Jamie works without a bot and still does everything you need
A full meeting assistant that never pops into your call or announces itself
Instead of relying on bots, Jamie captures the audio playing through your device, whether you’re on a MacBook, Windows PC, or iPhone. If I’m in a Zoom or Google Meet call, or even using any open-source video conferencing software, it records exactly what I hear, even when I’m using headphones, so I don’t have to adjust anything about how I join or host the meeting. For in-person conversations, I simply let my device’s microphone pick up the audio in the room as naturally as a voice memo.
Even though Jamie avoids the theatrics of joining calls, it doesn’t cut corners on what it delivers afterward. Every recording becomes a complete, word-for-word transcript that you can skim, search, or edit. Its summaries are consistently well-structured and polished, more like what you’d expect from a detail-oriented colleague. Key points, decisions, and follow-ups are automatically highlighted, and I rarely need to make corrections.
One feature I didn’t expect to rely on as much as I do is speaker memory. Jamie recognizes repeat participants from previous meetings and labels them automatically, so I’m not renaming the same people over and over.
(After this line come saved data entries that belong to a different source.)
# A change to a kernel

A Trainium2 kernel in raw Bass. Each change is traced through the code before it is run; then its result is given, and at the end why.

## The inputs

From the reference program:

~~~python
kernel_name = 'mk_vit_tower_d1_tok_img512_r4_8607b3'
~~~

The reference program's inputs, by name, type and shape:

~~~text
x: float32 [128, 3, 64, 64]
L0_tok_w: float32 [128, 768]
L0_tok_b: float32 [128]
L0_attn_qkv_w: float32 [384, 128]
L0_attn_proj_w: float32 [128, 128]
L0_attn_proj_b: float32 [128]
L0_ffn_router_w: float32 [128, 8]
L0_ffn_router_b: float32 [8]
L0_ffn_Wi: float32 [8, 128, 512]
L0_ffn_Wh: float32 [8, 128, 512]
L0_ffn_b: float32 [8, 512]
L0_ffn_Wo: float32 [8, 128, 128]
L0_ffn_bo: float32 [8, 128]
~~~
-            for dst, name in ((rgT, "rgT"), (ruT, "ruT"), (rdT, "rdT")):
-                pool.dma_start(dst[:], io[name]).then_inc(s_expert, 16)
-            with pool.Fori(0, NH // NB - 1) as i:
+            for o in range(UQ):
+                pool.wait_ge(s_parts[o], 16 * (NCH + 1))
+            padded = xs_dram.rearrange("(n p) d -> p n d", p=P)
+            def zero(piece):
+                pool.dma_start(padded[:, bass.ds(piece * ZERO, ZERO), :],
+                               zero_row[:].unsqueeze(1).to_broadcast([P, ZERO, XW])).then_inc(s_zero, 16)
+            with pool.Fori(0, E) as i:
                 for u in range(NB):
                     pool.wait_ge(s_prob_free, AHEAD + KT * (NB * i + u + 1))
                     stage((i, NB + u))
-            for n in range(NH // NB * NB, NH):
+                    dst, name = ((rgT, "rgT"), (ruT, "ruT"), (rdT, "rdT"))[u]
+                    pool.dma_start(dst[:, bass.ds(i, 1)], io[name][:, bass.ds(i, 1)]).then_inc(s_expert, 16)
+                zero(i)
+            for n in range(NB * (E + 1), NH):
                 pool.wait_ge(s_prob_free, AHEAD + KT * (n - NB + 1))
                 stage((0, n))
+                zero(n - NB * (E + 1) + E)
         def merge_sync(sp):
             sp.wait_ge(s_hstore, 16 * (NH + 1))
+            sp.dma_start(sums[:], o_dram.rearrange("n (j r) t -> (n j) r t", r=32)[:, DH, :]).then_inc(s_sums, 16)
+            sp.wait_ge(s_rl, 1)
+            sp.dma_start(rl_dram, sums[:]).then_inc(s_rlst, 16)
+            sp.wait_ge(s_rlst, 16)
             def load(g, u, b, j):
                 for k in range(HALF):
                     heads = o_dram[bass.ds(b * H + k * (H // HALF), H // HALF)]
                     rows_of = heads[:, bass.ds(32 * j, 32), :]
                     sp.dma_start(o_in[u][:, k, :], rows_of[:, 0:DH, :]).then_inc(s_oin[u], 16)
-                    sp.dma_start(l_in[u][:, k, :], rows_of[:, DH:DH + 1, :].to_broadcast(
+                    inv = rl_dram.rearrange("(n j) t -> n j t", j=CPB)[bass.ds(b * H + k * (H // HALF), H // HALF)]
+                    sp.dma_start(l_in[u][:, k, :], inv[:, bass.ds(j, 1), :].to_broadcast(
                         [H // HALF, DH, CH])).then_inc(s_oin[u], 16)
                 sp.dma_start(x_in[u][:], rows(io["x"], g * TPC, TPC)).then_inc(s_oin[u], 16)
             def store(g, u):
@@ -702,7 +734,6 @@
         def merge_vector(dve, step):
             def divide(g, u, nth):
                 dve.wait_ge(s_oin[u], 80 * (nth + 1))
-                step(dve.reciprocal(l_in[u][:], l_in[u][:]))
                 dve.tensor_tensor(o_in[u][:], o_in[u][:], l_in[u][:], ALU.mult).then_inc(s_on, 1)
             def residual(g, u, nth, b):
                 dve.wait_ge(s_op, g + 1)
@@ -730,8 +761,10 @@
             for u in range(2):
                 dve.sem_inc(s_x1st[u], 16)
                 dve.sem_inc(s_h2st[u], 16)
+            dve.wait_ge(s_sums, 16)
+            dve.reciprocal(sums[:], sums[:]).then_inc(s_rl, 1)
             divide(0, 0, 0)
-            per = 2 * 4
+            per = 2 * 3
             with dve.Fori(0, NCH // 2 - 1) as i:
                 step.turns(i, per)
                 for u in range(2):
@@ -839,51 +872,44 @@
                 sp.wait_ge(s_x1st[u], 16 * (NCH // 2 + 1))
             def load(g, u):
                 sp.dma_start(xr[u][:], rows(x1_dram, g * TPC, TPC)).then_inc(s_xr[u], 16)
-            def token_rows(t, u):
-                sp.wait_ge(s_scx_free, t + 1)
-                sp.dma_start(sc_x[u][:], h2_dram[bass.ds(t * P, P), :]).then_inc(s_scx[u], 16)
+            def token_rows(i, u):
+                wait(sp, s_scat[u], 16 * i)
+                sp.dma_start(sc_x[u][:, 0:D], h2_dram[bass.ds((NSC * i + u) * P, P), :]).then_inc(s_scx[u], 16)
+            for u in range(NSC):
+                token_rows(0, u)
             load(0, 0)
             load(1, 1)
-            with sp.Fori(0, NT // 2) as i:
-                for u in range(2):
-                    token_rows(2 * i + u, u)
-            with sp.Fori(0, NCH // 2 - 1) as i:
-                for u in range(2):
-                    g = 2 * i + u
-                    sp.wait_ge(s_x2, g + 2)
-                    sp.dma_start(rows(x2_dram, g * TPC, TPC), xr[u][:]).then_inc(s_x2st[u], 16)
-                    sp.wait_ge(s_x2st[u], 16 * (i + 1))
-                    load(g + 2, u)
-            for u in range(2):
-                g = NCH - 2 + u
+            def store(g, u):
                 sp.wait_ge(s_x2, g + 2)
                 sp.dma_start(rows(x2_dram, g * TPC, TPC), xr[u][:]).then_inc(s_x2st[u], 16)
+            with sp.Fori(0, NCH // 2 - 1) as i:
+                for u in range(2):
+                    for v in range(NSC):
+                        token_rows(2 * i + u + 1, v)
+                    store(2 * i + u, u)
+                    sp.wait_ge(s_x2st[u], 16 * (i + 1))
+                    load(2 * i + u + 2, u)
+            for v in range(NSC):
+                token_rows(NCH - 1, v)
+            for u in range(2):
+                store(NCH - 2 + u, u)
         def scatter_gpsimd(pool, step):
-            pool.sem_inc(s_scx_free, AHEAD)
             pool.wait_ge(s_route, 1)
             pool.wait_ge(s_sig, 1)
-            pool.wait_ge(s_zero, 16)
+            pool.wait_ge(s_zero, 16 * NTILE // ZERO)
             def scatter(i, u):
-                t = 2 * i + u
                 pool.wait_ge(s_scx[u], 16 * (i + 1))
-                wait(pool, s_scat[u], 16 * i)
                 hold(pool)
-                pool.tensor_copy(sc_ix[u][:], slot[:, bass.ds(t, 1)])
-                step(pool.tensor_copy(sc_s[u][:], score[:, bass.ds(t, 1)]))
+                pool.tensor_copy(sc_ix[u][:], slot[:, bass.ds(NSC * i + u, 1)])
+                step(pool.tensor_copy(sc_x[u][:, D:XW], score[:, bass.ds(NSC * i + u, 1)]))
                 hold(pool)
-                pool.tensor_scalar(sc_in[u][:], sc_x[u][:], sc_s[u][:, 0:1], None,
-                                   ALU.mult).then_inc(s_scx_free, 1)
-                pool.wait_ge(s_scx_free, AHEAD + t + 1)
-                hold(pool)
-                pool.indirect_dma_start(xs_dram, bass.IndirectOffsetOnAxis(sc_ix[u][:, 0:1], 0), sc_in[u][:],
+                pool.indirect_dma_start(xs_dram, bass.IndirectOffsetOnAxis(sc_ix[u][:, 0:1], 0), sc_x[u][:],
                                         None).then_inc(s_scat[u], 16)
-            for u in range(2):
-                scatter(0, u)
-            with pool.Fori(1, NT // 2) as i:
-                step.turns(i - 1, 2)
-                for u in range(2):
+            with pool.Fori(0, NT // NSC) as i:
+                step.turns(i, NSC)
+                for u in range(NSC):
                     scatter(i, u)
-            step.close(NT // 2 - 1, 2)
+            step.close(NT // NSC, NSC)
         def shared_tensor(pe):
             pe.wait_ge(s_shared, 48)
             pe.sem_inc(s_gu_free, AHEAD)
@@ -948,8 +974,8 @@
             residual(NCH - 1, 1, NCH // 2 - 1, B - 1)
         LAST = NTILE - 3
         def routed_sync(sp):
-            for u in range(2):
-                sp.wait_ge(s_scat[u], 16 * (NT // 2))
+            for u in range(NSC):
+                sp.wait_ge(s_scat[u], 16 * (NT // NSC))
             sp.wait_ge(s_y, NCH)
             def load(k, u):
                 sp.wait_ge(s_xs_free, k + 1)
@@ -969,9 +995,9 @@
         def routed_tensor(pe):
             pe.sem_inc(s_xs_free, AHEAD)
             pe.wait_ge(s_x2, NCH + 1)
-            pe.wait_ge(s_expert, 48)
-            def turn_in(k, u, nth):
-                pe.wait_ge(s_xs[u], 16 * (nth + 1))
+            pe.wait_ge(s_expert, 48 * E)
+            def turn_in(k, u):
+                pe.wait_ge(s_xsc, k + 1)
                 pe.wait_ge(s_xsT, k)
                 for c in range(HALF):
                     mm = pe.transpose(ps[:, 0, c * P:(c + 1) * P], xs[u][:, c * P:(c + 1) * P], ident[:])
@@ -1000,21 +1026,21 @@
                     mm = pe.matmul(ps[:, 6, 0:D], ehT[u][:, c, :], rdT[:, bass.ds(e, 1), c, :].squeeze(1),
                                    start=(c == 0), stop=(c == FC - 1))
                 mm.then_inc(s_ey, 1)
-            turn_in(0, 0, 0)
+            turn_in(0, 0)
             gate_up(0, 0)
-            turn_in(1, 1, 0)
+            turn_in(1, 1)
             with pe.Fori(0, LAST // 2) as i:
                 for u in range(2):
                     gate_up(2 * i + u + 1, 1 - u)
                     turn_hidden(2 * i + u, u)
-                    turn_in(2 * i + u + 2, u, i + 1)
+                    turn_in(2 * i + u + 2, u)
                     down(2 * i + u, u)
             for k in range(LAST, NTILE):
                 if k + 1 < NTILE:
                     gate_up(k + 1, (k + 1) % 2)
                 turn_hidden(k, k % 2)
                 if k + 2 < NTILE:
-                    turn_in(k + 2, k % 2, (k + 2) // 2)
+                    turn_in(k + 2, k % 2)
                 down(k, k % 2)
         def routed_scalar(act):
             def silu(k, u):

It also infers speakers from context, picking up on names mentioned during the conversation and assigning them correctly. When you’re moving between several meetings a day with overlapping teams, this saves more time than you’d think.
Jamie also integrates smoothly with the tools I already use. Connecting my Google or Outlook calendar lets it autofill meeting titles and nudge me to record when a call begins. Once the summary is ready, I can copy and drop it directly into whatever app I’m using for follow-ups or feedback.
My favorite feature, though, is Ask AI. I can type something like, “What did Eric ask for in last week’s meeting?” or “Remind me of Dave’s action items,” and it pulls the answer from my meeting history within seconds.
Jamie skips the bot, but it doesn’t skip the work. To round everything out, it permanently deletes audio files once processing is complete, and the developers promise that none of your data will ever be used for model training.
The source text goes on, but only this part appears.